→ **Assigned task**: Using the records below, repeat exactly the lines from the one holding "L0_xattn_Wv: float32 [64, 128]" through the one holding "L1_ffn_gate_wo: float32 [512, 128]", both ends included, and no others.

=== Material for this exercise ===

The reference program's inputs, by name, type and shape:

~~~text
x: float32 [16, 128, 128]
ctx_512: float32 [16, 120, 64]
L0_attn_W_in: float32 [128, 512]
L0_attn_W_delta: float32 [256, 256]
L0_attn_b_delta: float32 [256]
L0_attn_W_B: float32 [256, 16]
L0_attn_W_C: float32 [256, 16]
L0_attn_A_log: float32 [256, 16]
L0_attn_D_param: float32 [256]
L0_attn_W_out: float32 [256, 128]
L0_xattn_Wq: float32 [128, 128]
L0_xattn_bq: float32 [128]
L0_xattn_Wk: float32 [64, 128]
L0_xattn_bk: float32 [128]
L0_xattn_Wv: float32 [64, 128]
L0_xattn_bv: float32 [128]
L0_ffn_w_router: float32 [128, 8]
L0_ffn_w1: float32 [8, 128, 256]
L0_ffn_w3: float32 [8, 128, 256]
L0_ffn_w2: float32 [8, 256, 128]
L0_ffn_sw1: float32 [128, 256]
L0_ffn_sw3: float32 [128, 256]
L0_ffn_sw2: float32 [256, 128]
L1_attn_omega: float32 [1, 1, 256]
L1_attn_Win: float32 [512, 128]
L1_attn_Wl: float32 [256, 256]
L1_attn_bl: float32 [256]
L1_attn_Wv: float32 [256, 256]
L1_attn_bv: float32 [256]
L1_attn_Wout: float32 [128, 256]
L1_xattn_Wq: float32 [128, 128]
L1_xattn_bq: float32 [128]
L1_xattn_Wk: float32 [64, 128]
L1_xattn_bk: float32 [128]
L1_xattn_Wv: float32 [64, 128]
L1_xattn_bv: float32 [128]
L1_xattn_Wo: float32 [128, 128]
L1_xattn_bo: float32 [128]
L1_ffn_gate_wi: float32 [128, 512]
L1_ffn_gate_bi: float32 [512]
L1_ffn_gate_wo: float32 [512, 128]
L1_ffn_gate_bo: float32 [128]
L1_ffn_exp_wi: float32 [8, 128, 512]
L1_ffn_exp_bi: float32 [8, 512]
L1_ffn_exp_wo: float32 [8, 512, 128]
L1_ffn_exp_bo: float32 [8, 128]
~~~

===

→ **Reply to the task**:
L0_xattn_Wv: float32 [64, 128]
L0_xattn_bv: float32 [128]
L0_ffn_w_router: float32 [128, 8]
L0_ffn_w1: float32 [8, 128, 256]
L0_ffn_w3: float32 [8, 128, 256]
L0_ffn_w2: float32 [8, 256, 128]
L0_ffn_sw1: float32 [128, 256]
L0_ffn_sw3: float32 [128, 256]
L0_ffn_sw2: float32 [256, 128]
L1_attn_omega: float32 [1, 1, 256]
L1_attn_Win: float32 [512, 128]
L1_attn_Wl: float32 [256, 256]
L1_attn_bl: float32 [256]
L1_attn_Wv: float32 [256, 256]
L1_attn_bv: float32 [256]
L1_attn_Wout: float32 [128, 256]
L1_xattn_Wq: float32 [128, 128]
L1_xattn_bq: float32 [128]
L1_xattn_Wk: float32 [64, 128]
L1_xattn_bk: float32 [128]
L1_xattn_Wv: float32 [64, 128]
L1_xattn_bv: float32 [128]
L1_xattn_Wo: float32 [128, 128]
L1_xattn_bo: float32 [128]
L1_ffn_gate_wi: float32 [128, 512]
L1_ffn_gate_bi: float32 [512]
L1_ffn_gate_wo: float32 [512, 128]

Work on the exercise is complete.